Problem statement:
The lines below starting at the line containing "- DVE: writes" and ending at the line containing "3. Who orders" are to be repeated exactly, with both ends kept and nothing else added.
#### Source records
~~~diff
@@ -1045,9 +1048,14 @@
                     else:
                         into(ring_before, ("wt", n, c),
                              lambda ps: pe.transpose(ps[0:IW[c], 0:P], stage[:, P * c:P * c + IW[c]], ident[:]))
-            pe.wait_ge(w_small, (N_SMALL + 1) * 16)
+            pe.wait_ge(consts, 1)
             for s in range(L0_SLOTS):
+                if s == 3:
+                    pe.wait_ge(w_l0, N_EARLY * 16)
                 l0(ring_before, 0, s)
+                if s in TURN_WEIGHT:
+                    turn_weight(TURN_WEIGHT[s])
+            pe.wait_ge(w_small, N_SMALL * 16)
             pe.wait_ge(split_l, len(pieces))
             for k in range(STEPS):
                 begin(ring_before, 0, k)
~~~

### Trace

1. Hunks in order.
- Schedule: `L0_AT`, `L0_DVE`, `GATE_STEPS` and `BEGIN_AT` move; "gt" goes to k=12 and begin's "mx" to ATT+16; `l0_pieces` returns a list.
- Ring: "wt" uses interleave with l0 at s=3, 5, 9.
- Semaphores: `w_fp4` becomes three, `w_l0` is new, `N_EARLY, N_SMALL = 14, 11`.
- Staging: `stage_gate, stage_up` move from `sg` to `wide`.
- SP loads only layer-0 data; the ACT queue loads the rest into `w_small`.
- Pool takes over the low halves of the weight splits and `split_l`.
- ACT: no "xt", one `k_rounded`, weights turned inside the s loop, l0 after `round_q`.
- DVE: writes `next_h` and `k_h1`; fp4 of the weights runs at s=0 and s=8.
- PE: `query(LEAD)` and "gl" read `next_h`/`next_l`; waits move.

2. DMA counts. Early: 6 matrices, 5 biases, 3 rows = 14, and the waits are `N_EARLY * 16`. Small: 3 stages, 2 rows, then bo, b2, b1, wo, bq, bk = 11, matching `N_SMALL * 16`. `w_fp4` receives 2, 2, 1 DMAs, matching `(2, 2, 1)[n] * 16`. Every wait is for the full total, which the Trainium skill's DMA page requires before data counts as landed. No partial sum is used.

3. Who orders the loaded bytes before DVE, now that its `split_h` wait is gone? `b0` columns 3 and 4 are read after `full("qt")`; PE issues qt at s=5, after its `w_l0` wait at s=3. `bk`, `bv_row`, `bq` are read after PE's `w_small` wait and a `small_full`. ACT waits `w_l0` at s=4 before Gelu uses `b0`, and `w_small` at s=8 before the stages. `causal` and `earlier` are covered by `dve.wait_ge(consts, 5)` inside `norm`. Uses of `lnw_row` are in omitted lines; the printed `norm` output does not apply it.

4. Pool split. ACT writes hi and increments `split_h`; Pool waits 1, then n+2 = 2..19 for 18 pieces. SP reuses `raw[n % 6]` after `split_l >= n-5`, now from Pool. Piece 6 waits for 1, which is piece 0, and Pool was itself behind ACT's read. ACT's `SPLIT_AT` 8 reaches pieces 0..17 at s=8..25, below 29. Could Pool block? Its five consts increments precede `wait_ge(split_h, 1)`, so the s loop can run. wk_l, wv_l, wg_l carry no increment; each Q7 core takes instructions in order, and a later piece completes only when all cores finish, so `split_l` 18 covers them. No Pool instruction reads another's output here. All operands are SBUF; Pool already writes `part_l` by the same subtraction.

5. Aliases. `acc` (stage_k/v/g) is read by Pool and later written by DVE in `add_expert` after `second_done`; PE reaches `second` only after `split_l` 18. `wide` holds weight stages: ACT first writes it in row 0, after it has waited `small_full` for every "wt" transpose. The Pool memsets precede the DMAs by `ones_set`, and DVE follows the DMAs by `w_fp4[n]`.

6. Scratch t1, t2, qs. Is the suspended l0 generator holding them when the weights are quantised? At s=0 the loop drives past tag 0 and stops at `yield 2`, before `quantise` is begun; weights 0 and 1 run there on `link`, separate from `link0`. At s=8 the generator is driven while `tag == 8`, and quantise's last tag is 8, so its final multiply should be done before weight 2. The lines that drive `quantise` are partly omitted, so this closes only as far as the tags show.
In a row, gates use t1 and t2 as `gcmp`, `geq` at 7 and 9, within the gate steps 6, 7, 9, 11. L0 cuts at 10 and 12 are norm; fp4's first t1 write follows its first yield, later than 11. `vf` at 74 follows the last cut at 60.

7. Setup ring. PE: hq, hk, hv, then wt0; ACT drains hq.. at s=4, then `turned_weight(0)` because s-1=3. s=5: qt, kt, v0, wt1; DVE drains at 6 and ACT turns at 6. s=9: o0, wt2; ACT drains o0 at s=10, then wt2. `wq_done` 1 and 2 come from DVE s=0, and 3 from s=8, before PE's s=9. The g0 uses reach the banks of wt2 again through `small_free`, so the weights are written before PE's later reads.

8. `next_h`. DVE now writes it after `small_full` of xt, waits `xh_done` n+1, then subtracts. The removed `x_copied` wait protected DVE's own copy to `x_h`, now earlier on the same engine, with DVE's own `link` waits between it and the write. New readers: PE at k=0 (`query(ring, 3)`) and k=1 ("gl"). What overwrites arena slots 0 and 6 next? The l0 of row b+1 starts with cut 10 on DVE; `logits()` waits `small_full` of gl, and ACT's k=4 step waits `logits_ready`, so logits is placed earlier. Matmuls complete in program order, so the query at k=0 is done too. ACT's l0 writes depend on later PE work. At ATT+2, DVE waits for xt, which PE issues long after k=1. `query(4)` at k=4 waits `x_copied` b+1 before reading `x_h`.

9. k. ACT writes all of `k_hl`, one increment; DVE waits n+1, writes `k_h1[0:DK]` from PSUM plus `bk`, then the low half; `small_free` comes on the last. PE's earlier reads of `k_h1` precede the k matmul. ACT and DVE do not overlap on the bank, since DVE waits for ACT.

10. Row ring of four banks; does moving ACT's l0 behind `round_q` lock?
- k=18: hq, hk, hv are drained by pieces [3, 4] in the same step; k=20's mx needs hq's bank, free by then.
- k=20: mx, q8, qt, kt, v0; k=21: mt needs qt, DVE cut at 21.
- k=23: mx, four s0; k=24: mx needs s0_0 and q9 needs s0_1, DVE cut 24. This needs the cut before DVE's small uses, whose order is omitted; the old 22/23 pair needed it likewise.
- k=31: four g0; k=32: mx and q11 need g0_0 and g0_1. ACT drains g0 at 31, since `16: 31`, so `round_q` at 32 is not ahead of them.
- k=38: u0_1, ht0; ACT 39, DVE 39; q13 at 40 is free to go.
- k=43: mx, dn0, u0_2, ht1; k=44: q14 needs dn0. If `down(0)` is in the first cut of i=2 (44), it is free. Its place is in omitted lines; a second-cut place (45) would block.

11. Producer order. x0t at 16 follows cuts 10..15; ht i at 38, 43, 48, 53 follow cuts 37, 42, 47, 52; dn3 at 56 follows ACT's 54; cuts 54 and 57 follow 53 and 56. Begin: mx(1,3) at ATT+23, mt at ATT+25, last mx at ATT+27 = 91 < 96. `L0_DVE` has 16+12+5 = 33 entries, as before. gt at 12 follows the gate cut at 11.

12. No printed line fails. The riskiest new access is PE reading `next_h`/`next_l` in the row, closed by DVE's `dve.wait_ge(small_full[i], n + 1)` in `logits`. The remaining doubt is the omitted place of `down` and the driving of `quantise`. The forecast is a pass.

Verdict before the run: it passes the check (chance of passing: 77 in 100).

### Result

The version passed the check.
########
Task response:
- DVE: writes `next_h` and `k_h1`; fp4 of the weights runs at s=0 and s=8.
- PE: `query(LEAD)` and "gl" read `next_h`/`next_l`; waits move.

2. DMA counts. Early: 6 matrices, 5 biases, 3 rows = 14, and the waits are `N_EARLY * 16`. Small: 3 stages, 2 rows, then bo, b2, b1, wo, bq, bk = 11, matching `N_SMALL * 16`. `w_fp4` receives 2, 2, 1 DMAs, matching `(2, 2, 1)[n] * 16`. Every wait is for the full total, which the Trainium skill's DMA page requires before data counts as landed. No partial sum is used.

3. Who orders the loaded bytes before DVE, now that its `split_h` wait is gone? `b0` columns 3 and 4 are read after `full("qt")`; PE issues qt at s=5, after its `w_l0` wait at s=3. `bk`, `bv_row`, `bq` are read after PE's `w_small` wait and a `small_full`. ACT waits `w_l0` at s=4 before Gelu uses `b0`, and `w_small` at s=8 before the stages. `causal` and `earlier` are covered by `dve.wait_ge(consts, 5)` inside `norm`. Uses of `lnw_row` are in omitted lines; the printed `norm` output does not apply it.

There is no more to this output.